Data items
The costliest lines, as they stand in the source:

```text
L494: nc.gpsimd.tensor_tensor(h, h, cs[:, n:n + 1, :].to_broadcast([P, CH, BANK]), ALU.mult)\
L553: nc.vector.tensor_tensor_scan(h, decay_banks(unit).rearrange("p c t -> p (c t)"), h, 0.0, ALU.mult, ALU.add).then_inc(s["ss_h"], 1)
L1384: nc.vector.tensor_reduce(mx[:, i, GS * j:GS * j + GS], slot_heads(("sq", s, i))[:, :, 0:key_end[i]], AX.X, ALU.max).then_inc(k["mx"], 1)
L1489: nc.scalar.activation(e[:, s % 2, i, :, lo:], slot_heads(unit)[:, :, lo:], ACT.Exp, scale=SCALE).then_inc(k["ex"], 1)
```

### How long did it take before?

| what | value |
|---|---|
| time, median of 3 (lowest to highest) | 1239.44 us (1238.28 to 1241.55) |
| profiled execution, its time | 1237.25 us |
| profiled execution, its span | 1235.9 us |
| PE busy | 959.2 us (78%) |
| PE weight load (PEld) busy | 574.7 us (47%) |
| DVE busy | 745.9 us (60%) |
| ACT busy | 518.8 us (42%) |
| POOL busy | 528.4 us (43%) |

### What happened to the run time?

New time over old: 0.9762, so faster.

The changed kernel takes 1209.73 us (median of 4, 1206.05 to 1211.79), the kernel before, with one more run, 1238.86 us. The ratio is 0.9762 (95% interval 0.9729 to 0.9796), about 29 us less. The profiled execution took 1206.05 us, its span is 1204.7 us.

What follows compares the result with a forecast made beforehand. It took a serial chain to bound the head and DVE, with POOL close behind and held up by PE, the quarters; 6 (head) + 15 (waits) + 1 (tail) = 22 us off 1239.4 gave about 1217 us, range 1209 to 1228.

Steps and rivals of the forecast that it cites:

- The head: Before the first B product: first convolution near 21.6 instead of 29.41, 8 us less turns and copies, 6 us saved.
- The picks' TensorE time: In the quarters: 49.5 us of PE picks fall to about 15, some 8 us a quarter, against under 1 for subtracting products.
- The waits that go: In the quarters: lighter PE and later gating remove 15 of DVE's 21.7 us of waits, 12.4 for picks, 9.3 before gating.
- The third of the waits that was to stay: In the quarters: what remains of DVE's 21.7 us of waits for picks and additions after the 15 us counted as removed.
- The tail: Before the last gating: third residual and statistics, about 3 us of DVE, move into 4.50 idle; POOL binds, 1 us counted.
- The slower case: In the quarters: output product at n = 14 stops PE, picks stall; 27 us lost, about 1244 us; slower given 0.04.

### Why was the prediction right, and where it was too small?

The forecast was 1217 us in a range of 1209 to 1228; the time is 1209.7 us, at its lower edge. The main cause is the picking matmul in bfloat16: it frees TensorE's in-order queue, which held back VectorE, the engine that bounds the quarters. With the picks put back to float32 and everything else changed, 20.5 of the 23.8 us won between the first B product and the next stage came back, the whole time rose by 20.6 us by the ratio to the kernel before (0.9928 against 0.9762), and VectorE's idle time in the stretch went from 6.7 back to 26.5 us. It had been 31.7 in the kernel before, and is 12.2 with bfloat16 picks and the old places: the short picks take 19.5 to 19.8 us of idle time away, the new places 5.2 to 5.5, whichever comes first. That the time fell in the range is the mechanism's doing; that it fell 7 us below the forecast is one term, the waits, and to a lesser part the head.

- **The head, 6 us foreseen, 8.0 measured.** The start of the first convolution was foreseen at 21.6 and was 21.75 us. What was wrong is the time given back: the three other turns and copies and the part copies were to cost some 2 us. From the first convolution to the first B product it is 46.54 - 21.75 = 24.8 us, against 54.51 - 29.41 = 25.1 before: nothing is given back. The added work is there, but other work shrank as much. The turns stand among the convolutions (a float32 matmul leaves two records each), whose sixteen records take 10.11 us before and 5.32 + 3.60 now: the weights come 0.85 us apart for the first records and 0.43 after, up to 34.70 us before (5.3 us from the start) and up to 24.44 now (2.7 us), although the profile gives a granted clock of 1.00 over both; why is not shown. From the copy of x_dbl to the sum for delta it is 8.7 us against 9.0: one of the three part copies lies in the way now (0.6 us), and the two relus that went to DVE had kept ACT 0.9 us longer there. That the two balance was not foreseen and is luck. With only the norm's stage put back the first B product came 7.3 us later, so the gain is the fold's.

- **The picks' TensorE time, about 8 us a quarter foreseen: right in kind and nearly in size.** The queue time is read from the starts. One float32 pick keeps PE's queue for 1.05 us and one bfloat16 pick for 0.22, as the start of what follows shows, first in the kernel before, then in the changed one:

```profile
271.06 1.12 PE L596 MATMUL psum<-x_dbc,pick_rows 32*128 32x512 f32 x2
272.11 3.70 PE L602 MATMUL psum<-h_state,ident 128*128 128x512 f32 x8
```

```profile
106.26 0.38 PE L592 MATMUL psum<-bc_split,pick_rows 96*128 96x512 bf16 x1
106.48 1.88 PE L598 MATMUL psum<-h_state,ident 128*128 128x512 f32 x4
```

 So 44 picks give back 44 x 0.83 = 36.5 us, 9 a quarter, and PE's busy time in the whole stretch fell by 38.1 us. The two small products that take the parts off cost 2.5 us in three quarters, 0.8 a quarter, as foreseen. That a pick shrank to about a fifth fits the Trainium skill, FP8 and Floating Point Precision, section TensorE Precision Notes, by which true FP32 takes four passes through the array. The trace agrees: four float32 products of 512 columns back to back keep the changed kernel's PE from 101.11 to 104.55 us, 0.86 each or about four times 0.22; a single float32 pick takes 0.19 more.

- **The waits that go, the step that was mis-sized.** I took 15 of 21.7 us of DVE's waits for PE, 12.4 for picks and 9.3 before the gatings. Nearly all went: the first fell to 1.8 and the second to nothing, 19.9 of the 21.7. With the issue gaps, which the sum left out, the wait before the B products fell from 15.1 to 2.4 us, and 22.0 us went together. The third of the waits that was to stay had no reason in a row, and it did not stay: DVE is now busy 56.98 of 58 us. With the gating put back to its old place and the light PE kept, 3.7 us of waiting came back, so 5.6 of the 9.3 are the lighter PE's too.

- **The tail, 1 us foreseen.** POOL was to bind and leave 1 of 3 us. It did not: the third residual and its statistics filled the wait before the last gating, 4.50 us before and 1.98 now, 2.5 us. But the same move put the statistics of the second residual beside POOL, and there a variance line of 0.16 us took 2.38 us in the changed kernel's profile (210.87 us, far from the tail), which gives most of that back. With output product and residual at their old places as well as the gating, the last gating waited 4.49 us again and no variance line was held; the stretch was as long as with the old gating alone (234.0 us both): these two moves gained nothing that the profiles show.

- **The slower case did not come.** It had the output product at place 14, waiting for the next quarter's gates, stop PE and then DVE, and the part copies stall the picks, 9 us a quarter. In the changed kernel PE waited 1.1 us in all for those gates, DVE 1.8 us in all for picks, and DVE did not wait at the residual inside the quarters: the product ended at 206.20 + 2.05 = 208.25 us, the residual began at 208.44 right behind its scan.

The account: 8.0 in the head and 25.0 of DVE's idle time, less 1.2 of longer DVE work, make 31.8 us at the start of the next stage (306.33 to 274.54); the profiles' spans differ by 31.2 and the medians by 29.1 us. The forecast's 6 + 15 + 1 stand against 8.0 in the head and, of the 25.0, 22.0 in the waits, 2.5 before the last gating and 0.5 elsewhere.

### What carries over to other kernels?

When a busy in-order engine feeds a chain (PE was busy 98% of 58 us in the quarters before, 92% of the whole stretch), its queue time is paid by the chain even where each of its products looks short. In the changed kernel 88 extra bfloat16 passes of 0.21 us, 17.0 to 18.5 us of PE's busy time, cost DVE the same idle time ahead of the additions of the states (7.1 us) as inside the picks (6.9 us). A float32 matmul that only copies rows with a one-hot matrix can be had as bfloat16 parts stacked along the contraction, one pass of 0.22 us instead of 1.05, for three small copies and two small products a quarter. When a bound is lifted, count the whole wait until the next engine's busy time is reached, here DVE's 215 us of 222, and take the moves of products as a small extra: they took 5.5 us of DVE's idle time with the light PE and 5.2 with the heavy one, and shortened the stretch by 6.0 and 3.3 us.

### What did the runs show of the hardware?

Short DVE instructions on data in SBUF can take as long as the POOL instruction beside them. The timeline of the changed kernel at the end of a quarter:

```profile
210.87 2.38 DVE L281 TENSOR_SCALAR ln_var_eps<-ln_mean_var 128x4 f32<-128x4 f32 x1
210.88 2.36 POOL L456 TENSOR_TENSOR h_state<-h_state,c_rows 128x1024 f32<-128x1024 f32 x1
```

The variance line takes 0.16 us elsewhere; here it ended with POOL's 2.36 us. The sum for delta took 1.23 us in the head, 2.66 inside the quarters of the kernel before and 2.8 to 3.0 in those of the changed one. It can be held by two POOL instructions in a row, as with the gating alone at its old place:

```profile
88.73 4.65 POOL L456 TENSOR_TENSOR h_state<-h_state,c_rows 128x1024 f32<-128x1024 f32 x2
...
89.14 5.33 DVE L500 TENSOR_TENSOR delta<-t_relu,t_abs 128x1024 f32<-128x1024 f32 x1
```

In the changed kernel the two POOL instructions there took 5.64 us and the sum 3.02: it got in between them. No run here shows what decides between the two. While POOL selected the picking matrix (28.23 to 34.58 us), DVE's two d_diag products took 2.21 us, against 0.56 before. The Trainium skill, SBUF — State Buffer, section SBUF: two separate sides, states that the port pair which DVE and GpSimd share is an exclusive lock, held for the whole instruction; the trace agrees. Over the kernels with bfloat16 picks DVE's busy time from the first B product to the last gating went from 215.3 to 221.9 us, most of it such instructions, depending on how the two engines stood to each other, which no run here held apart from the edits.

REQUIRED WORK:
Among the entries above, the line containing "574.7 us (47%) |", the line containing "The changed kernel takes", and all lines between them are to be restated word for word; nothing else belongs in the reply.

YOUR RESPONSE:
| PE weight load (PEld) busy | 574.7 us (47%) |
| DVE busy | 745.9 us (60%) |
| ACT busy | 518.8 us (42%) |
| POOL busy | 528.4 us (43%) |

### What happened to the run time?

New time over old: 0.9762, so faster.

The changed kernel takes 1209.73 us (median of 4, 1206.05 to 1211.79), the kernel before, with one more run, 1238.86 us. The ratio is 0.9762 (95% interval 0.9729 to 0.9796), about 29 us less. The profiled execution took 1206.05 us, its span is 1204.7 us.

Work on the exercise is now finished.